Light sensors can control the light levels in the store in real time so lighting levels are always ideal compared to light levels outside.
An AI module created automated location- and event-based marketing, so when a cruise ship of 5,000 guests comes into harbor twice a week, that area receives targeted marketing. "We are able to identify pockets of different promotions," says Calleja. "We're getting closer and closer to individualized marketing for each consumer."
There is also seamless payment so a customer never needs to take out their wallet or even their phone; automated table management to optimize use of the store's real estate; predictive staffing and scheduling based on each team member's assigned skill sets so that peak hours see the "aces in their places" while non-peak times have a more flexible labor force; and AI-driven automated product ordering to optimize the store's inventory and storage capacity.

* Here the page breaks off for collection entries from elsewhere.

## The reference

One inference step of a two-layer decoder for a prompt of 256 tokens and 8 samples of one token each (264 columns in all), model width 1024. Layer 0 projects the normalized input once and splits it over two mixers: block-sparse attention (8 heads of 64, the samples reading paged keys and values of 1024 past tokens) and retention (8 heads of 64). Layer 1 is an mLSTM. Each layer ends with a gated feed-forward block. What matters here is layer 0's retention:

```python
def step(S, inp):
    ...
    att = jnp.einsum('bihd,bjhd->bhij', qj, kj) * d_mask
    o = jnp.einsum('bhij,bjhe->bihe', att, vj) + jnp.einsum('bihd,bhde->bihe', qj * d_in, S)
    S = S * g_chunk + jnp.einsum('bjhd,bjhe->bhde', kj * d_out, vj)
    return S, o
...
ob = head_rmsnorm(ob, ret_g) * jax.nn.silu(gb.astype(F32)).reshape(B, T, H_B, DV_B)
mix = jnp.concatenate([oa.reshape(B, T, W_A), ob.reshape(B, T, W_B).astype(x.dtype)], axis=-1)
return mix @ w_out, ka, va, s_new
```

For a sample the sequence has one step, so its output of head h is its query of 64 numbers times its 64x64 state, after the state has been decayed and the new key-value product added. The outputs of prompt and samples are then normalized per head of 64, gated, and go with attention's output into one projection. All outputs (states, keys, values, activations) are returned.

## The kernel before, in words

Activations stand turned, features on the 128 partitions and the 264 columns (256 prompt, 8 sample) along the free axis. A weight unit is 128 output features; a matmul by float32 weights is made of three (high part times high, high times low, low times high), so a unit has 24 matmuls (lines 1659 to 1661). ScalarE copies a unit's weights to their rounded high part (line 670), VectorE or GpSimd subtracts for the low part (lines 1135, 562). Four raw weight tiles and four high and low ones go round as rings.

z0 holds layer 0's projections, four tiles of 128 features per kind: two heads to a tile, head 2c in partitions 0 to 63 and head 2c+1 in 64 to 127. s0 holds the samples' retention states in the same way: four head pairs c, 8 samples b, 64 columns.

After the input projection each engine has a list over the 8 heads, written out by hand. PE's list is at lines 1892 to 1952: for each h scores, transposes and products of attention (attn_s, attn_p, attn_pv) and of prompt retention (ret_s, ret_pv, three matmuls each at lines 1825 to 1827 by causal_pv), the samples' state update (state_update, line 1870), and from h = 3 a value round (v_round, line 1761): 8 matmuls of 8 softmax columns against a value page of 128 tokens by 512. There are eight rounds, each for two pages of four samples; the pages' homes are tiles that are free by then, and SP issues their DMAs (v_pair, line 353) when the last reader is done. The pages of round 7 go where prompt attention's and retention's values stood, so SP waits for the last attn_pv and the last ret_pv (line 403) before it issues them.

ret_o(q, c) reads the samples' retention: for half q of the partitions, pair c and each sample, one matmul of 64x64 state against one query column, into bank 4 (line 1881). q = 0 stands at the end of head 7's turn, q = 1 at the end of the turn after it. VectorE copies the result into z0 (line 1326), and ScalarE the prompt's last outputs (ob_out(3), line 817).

There is geofenced order monitoring, so that when a customer places a take-out order but gets delayed picking it up, it's not sitting on the counter getting cold but instead the order is fired when the customer is exactly 3.5 minutes away; as well as automated delivery orders that reduce the costs of employee distraction and human error.
And ALL of this is invisible to the guests, enhancing their experience in ways they can’t even see.
The Technology of Tomorrow, Today
Now that we have the machine learning and computing power to translate all of the available data gathered into action through integrated technology, we can mix all of these different events and moments, understand how they layer, and understand how they drive performance and the guest experience.
"This is not the future," states Calleja. "This is today."